Un homme, au premier rang, le coupa en l'interpellant.
- Pouvez-vous détailler, s'il vous plaît ? demanda-t-il.
- Quels sont les autres types ? ajouta un autre.
- Sont-ils tous aussi dangereux ? renchérit une femme.
M. Brown soupira. Dans l'assemblée, il y avait un bon tiers de scientifiques, qui connaissait déjà la réponse à toutes ces questions et étaient eux-mêmes la source d'informations de M. Brown, et le reste, des médecins, des ingénieurs, qui comme Anna, se posaient les mêmes questions que les trois individus qui étaient intervenus.
- Un peu de calme, j'y viens, reprit-il sur un ton plus naturel qui montrait qu'il se détournait de son texte. Les scientifiques ont pu détecter quatre types d'apocalypses, que je vais citer. Mais revenons au type 1, le mouvement. Il correspond au déplacement des plaques lithosphériques, qui provoque des séismes terrestres et marins, ainsi qu'à la combinaison des forces gravitationnelles et d'inertie provoquant les marées. J'explique rapidement ce dernier point : le soleil, la Terre et la lune forment, de par leur masse et leur mouvement, les marées. Ces derniers mois, le système solaire lui-même a été affecté, et ce, indépendamment de toute action humaine. La conséquence sera de détraquer le cycle des marées, et, ainsi, de les rendre dangereuses. Je parle au futur car c'est ce que les scientifiques prévoient pour les mois, voire les années à venir.
Il s'éclaircit la voix.
- Lors de la première apocalypse, il n'y a pas eu qu'une apocalypse de type 1, mais également une de type 2, très faiblement. Le type 2, l'énergie : quand le ciel se déchaîne, les orages, la foudre, correspondent à une apocalypse de type 2.
La façon dont M. Brown triait les différents facteurs du cataclysme donnait un aspect très angoissant à leur situation. Encore plus angoissant.
- Les deux autres types, nous les avons rencontrés lors de la deuxième apocalypse, il y a deux jours. La chaleur, de type 3, touche déjà le monde depuis des années, à cause du réchauffement climatique, et est maintenant tellement présente et forte qu'elle en est mortelle.
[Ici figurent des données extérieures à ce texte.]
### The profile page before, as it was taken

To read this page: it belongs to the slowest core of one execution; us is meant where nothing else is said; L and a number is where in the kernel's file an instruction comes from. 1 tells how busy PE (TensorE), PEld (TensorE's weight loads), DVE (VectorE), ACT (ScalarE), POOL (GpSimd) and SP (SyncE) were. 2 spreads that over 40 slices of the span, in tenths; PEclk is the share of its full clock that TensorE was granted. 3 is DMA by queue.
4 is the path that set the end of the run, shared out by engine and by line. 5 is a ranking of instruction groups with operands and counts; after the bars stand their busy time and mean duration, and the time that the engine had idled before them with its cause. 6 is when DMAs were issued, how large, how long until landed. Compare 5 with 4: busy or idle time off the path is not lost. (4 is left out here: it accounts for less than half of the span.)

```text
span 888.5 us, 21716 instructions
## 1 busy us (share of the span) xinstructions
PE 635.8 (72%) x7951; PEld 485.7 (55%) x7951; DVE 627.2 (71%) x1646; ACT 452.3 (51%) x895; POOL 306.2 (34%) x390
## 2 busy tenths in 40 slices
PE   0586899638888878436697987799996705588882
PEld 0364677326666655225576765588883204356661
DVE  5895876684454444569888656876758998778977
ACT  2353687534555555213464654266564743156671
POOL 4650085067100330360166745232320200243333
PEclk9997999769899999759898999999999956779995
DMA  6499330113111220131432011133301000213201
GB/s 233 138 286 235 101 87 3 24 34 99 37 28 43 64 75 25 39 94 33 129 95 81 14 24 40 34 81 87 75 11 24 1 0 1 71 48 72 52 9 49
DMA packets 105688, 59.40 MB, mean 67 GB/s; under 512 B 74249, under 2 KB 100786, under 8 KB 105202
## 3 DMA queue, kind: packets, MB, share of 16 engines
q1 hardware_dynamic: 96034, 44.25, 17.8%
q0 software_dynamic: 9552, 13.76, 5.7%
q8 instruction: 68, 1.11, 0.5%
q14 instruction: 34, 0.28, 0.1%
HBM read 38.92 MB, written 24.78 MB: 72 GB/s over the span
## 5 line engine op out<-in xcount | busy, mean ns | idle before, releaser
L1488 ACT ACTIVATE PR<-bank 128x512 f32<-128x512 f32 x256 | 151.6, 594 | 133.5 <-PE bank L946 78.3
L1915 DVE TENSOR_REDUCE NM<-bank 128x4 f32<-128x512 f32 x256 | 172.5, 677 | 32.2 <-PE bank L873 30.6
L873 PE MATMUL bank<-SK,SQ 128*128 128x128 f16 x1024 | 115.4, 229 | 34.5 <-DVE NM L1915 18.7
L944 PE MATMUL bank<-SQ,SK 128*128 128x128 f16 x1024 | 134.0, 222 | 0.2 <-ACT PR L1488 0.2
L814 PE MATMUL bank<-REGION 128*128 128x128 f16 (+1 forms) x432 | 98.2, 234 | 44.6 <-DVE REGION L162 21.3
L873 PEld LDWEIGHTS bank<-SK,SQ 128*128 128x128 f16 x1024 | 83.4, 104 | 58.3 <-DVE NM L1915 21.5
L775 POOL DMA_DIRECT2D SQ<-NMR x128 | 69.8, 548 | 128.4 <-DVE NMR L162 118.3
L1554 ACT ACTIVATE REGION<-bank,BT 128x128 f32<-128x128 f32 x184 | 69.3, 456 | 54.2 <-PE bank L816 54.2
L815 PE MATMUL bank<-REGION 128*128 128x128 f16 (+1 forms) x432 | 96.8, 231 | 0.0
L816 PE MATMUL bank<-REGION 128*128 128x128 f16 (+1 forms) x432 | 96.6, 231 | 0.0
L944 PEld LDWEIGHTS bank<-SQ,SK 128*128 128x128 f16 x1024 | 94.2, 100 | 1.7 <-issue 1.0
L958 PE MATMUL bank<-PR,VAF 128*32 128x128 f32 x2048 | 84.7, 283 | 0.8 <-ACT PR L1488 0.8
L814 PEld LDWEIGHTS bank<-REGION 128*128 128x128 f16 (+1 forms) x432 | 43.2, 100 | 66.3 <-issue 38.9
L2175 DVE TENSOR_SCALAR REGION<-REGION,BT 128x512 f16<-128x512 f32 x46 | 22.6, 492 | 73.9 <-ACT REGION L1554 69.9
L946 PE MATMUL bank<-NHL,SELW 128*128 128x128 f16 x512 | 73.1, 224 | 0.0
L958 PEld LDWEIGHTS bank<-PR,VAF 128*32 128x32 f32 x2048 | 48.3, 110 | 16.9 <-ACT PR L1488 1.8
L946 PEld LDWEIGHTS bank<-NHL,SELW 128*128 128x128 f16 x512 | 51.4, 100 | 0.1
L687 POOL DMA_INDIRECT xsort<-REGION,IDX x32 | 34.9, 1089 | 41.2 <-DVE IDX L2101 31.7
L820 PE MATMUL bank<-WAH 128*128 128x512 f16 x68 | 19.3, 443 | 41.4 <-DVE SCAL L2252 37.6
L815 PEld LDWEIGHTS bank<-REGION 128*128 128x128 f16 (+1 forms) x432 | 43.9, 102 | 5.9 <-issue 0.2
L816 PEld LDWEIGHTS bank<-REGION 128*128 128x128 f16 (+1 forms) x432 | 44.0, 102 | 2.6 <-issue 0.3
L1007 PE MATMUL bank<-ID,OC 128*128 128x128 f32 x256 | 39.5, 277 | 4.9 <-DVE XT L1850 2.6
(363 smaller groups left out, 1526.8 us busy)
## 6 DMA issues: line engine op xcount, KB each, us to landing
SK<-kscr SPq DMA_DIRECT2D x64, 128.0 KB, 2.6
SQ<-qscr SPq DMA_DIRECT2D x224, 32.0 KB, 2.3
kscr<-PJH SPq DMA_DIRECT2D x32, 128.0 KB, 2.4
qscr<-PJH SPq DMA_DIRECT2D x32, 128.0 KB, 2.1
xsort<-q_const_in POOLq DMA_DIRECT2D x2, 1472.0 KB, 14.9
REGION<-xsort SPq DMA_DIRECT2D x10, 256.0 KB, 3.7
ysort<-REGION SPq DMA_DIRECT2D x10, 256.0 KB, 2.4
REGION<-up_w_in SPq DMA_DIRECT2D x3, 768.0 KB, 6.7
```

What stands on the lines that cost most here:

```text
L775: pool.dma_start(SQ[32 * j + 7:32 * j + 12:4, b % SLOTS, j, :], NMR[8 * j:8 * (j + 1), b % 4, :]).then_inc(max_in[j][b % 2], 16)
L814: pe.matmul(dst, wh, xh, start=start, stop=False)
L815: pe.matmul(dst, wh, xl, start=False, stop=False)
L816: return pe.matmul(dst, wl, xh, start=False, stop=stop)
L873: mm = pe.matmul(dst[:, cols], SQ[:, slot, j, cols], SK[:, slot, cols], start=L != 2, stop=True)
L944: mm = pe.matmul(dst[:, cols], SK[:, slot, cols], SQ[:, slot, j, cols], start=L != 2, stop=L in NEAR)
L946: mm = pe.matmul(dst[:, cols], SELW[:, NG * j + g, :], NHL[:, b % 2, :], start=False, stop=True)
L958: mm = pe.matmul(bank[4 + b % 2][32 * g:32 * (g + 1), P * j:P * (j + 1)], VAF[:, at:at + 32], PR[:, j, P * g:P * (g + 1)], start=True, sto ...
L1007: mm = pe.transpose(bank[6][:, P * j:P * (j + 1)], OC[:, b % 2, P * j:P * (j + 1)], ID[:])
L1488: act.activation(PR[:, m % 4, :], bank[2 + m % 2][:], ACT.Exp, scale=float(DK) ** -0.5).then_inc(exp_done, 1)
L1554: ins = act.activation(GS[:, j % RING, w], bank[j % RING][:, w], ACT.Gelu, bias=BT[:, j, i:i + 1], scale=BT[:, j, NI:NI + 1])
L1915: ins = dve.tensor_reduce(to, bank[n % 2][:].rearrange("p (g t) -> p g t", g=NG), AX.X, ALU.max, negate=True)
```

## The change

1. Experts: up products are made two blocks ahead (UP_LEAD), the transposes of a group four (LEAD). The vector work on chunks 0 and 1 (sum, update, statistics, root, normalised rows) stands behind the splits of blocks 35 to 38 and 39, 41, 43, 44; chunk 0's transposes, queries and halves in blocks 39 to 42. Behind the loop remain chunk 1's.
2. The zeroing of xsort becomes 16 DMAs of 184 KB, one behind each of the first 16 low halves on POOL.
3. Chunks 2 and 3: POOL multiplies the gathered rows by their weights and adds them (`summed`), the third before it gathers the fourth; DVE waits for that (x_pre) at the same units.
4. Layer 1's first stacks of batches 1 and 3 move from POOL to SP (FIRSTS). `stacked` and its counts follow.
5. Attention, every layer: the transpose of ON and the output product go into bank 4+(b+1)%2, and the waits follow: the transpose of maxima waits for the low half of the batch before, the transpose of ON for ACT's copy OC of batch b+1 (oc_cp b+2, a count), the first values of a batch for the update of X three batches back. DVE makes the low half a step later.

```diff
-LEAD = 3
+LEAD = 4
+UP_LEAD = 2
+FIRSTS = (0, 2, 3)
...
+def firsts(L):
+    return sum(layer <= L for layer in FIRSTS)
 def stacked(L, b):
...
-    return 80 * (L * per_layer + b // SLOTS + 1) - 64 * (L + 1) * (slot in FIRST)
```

Le corps humain n'est pas prêt à de telles conditions de vie. Et pourtant, il devra s'adapter. C'est un de nos objectifs. Quant au type 4...
Anna retint son souffle. Le type 4, le dernier, elle le devina comme étant celui qui avait rendu fous Jack et Jane pendant quelques instants. Elle ne savait pas grand-chose sur lui, malgré l'avant-première d'explications à laquelle elle avait eu droit. Elle fut déçue par les informations apportées par le directeur.
- Quant au type 4... répéta ce dernier. Le poison. Ils le nomment comme cela. Et personne n'a pu l'anticiper. Personne. On nous a communiqué des informations dessus en même temps que ses effets se montraient. Voici ce que nous savons. À très forte concentration, il tue. Ça n'a pas été le cas en Amérique, une chance pour tous nos concitoyens. À concentration moyenne, il mélange le subconscient de l'individu à la réalité de façon à créer une situation extrêmement réaliste pour la victime. En restant trop longtemps à son contact, c'est encore une fois la mort. Et à faible concentration, d'après les scientifiques, les conséquences sont plus tardives. Ils disent aussi que cet air empoisonné pourrait avoir d'autres propriétés malfaisantes qui risqueraient de mettre plus de temps à se déclarer. C'est tout ce que nous savons là-dessus.
Il balaya l'assemblée du regard.
- Les quatre apocalypses s'étant déjà montrées, il est temps de passer à la phase deux. Comme vous le savez, enchaîna-t-il en ignorant le brouhaha qu'il avait déclenché, la phase une consistait à l'entraînement intellectuel des enfants, au sein de l'I.T.B, dont la réalisation a été brillamment dirigée par le professeur Jennifer Marino, ici présente.
La neurologue, au premier rang, se leva pour aller rejoindre son supérieur, qu'elle ne considérait pas comme tel. Elle le remercia d'un hochement de tête et s'installa à ses côtés. M. Brown tenta de faire un peu d'humour.
- Et comme l'intellectuel ne convient pas à tous, continua-t-il, l'entraînement physique est là pour rééquilibrer le tout. La P.T.B - Physical Training Base, ou Base de formation physique, ouvrira ses portes au 1er septembre de l'année deux, donc dans cinq jours. Un rapport détaillé vous sera transmis avec le descriptif des entraînements et votre rôle potentiel dans le déroulement de cette phase. Je vous remercie tous pour votre attention.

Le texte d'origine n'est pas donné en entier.